Johnson and the Democratic Party were responding not only to moral outrage in the country, but more importantly to the growth of mass social struggles of the working class. In addition to the civil rights movement in the South, the mid-1960s saw the first urban eruptions and the spread of militant trade union struggles.
Johnson’s words stand today as a self-indictment of American capitalism. Even at the height of its world power, the United States could not come close to eradicating poverty within its borders.

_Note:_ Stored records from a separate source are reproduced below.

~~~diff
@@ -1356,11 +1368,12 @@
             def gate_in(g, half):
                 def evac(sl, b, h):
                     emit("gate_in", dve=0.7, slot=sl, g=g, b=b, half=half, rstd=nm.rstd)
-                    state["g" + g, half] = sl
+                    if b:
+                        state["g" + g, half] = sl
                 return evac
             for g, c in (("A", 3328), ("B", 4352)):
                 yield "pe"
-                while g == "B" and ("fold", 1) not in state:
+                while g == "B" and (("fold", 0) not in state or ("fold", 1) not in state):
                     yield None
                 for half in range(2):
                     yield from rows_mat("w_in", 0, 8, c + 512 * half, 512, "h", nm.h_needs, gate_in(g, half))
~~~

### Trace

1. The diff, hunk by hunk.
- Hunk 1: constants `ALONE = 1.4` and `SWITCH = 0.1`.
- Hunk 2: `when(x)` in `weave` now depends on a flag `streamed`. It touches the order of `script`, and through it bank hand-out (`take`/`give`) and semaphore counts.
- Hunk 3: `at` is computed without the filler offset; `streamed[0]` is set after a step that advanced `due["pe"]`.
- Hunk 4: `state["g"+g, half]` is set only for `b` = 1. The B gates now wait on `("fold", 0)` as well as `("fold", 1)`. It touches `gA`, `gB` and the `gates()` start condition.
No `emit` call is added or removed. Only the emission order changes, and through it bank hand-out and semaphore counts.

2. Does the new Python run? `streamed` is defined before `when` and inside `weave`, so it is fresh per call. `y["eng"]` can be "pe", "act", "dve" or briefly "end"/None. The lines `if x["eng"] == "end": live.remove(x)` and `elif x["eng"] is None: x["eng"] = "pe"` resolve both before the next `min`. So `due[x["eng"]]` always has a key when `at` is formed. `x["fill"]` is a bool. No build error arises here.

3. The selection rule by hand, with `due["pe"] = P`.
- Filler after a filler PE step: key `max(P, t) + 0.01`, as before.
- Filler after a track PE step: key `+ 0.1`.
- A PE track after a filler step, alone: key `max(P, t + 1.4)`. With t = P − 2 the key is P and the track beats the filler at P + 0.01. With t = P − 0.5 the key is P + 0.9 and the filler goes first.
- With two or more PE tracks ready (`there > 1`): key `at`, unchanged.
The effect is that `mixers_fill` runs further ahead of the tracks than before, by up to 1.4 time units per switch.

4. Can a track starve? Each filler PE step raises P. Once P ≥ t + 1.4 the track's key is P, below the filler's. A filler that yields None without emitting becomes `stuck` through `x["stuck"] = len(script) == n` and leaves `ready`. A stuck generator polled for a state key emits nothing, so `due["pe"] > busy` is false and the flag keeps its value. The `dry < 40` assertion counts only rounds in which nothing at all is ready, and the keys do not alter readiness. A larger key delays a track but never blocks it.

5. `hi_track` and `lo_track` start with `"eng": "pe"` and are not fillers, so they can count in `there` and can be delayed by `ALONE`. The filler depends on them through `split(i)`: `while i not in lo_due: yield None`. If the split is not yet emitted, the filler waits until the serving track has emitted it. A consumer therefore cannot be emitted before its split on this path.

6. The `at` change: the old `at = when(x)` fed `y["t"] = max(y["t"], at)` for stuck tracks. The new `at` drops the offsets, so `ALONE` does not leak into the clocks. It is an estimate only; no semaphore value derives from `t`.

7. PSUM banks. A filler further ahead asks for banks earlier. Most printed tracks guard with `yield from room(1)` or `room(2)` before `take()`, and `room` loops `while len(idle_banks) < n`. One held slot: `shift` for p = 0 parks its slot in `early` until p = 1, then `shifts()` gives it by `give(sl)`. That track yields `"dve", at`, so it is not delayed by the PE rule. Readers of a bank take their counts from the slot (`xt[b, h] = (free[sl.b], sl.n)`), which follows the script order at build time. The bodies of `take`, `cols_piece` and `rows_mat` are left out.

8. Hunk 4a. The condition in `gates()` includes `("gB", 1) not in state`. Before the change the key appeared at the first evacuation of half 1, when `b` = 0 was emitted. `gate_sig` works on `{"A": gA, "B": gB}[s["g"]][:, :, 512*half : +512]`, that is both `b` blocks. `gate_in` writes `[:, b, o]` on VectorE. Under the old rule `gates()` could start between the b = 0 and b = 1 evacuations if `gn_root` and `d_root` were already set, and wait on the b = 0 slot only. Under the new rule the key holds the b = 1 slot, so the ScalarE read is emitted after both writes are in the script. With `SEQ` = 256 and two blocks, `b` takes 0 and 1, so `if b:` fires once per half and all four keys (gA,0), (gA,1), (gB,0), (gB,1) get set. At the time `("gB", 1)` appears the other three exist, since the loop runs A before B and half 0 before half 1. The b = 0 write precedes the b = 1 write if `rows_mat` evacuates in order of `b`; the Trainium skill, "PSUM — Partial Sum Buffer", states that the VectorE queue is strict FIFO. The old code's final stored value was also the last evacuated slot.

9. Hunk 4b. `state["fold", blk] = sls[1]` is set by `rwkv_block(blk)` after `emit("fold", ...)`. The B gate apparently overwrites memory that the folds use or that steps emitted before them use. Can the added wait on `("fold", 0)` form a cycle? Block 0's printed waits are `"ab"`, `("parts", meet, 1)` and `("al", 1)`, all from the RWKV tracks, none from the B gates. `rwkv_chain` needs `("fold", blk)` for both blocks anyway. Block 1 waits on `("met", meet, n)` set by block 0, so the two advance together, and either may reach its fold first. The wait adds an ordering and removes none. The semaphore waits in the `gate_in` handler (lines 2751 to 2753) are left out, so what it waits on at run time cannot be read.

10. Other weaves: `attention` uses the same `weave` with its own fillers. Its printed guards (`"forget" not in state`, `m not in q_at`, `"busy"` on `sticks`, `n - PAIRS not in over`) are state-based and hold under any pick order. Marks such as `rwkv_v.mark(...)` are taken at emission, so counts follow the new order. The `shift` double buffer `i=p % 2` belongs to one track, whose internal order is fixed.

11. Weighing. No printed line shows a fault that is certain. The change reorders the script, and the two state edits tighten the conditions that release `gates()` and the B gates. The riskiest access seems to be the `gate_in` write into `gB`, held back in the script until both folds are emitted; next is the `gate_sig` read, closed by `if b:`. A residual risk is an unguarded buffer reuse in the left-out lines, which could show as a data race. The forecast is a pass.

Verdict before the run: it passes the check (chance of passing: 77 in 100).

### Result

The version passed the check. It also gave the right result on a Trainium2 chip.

The War on Poverty was never viable because it did not challenge the property or wealth of the ruling class.
In the event, it was virtually stillborn, rapidly running aground as the massive outlays required by US imperialism for its war of aggression in Vietnam exacerbated the mounting contradictions of American capitalism.
As the Socialist Equality Party program, “The Breakdown of Capitalism and the Fight for Socialism in the United States,” points out: “American capitalism proved incapable of realizing the promise of economic security and the elimination of poverty during the decades of its greatest successes. What, then, can be expected of this economic system in a period of breakdown and crisis?”
The repudiation of any similar reform effort today, in the midst of the deepest crisis since the Great Depression, is an expression of the failure of American and world capitalism. The intervening period has been dominated by the protracted and dramatic decline in the world economic position of the United States, further undermining any objective basis for serious reforms.
In tandem with the decay of American capitalism, the entire political system has lurched ever further to the right. This in turn is bound up with the staggering growth of social inequality and the ever-greater concentration of wealth in the hands of a corporate-financial oligarchy.
One of the sharpest expressions of this process of economic decay and political reaction is the rightward shift of American liberalism and the Democratic Party.
The immense personal fortunes that have been built up since the 1970s have been based on the impoverishment of the working class through financial swindling, the dismantling of industry, the treachery and collapse of the trade unions, and the rollback of social spending.
The liberal middle-class layers most actively aligned with the Democratic Party have themselves benefited economically from the growth of social inequality over the past three decades, and their politics have accordingly shifted dramatically to the right. They have grown distant from and hostile to the mass of working people. The major organs of American liberalism and its pseudo-left variants—from the New York Times to the Nation to the publications of the ex-radical middle-class “left”—reflect this rightward lurch.
They are no more interested in serious policies to combat poverty than Obama. Indeed, their support for Obama, who embodies the bankruptcy of American liberalism and the Democratic Party, is not the result of mistakes or misperceptions. They support his anti-working-class agenda.
Their single-minded focus is on preventing the emergence of a movement of the working class outside of and in opposition to the Democratic Party.
Only the Socialist Equality Party unequivocally fights for the interests of the working class—the right to a job at a good wage, health care, education, and housing. These rights can be realized, and the scourges of poverty and war eradicated, only through the independent organization of workers in struggle against the “right” of the financial aristocracy to control society’s wealth. This requires the building of the Socialist Equality Party as the mass revolutionary party of the working class. All those who agree with our socialist program should take up the fight for it by joining the SEP.